I’ve checked all insdel functions.  We can assume insdel functions are
all safe.

json.c:790:  signal_after_change (PT, 0, inserted);

Called in json-insert, calls either decode_coding_gap or
insert_from_gap_1, both are safe. Calls memmove but it’s for
decode_coding_gap.

keymap.c:2873:	    /* Insert calls signal_after_change which may GC.  */

Not code.

print.c:219:      signal_after_change (PT - print_buffer.pos, 0, print_buffer.pos);

Called in print_finish, calls copy_text and insert_1_both, safe.

process.c:6365:	 process buffer is changed in the signal_after_change above.
search.c:2763:     (see signal_before_change and signal_after_change).  Try to error

Not code.

search.c:2777:  signal_after_change (sub_start, sub_end - sub_start, SCHARS (newtext));

Called in replace_match.  Calls replace_range, upcase-region,
upcase-initials-region (both calls casify_region in the end), safe.
Calls memcpy but it’s for string manipulation.

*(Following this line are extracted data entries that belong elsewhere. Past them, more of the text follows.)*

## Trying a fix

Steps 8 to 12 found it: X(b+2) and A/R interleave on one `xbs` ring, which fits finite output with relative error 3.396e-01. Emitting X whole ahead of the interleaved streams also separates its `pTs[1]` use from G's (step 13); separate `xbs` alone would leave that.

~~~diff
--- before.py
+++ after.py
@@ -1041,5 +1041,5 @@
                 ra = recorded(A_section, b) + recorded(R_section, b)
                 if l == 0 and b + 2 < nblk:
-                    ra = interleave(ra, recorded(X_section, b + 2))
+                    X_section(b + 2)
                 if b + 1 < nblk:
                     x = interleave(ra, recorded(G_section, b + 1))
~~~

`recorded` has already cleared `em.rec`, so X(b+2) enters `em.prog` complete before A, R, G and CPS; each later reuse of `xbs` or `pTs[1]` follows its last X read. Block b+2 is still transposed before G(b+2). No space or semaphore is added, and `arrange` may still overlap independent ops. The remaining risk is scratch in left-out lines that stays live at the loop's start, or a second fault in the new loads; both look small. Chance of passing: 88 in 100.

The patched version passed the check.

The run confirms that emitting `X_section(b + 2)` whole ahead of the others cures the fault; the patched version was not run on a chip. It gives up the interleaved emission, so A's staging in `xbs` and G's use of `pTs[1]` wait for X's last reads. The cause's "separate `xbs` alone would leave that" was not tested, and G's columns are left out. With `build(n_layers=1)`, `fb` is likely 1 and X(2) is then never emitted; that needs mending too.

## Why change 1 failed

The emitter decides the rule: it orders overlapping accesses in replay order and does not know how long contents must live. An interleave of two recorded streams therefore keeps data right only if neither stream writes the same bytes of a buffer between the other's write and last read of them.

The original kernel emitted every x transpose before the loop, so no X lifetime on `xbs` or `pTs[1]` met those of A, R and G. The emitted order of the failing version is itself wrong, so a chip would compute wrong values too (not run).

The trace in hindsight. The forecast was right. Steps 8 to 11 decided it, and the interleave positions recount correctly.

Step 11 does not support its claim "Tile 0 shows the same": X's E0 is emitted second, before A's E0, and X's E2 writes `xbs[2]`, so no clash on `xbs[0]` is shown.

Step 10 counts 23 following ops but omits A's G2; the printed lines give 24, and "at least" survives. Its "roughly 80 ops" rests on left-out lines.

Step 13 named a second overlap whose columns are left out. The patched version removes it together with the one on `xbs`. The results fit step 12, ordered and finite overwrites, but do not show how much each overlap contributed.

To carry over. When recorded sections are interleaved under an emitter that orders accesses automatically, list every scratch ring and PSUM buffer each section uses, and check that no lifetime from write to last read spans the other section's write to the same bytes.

textprop.c:1261:		signal_after_change (XFIXNUM (start), XFIXNUM (end) - XFIXNUM (start),
textprop.c:1272:		signal_after_change (XFIXNUM (start), XFIXNUM (end) - XFIXNUM (start),
textprop.c:1283:	    signal_after_change (XFIXNUM (start), XFIXNUM (end) - XFIXNUM (start),
textprop.c:1458:    signal_after_change (XFIXNUM (start), XFIXNUM (end) - XFIXNUM (start),
textprop.c:1652:		signal_after_change (XFIXNUM (start), XFIXNUM (end) - XFIXNUM (start),
textprop.c:1661:		signal_after_change (XFIXNUM (start), XFIXNUM (end) - XFIXNUM (start),
textprop.c:1672:	    signal_after_change (XFIXNUM (start), XFIXNUM (end) - XFIXNUM (start),
textprop.c:1750:     before changes are made and signal_after_change when we are done.
textprop.c:1752:     and call signal_after_change before returning if MODIFIED. */
textprop.c:1764:		    signal_after_change (XFIXNUM (start),
textprop.c:1778:		signal_after_change (XFIXNUM (start), XFIXNUM (end) - XFIXNUM (start),
textprop.c:1791:		signal_after_change (XFIXNUM (start), XFIXNUM (end) - XFIXNUM (start),
textprop.c:1810:                signal_after_change (XFIXNUM (start),

We don’t care about text property changes.

Grep finished with 51 matches found at Wed Jun 28 15:12:23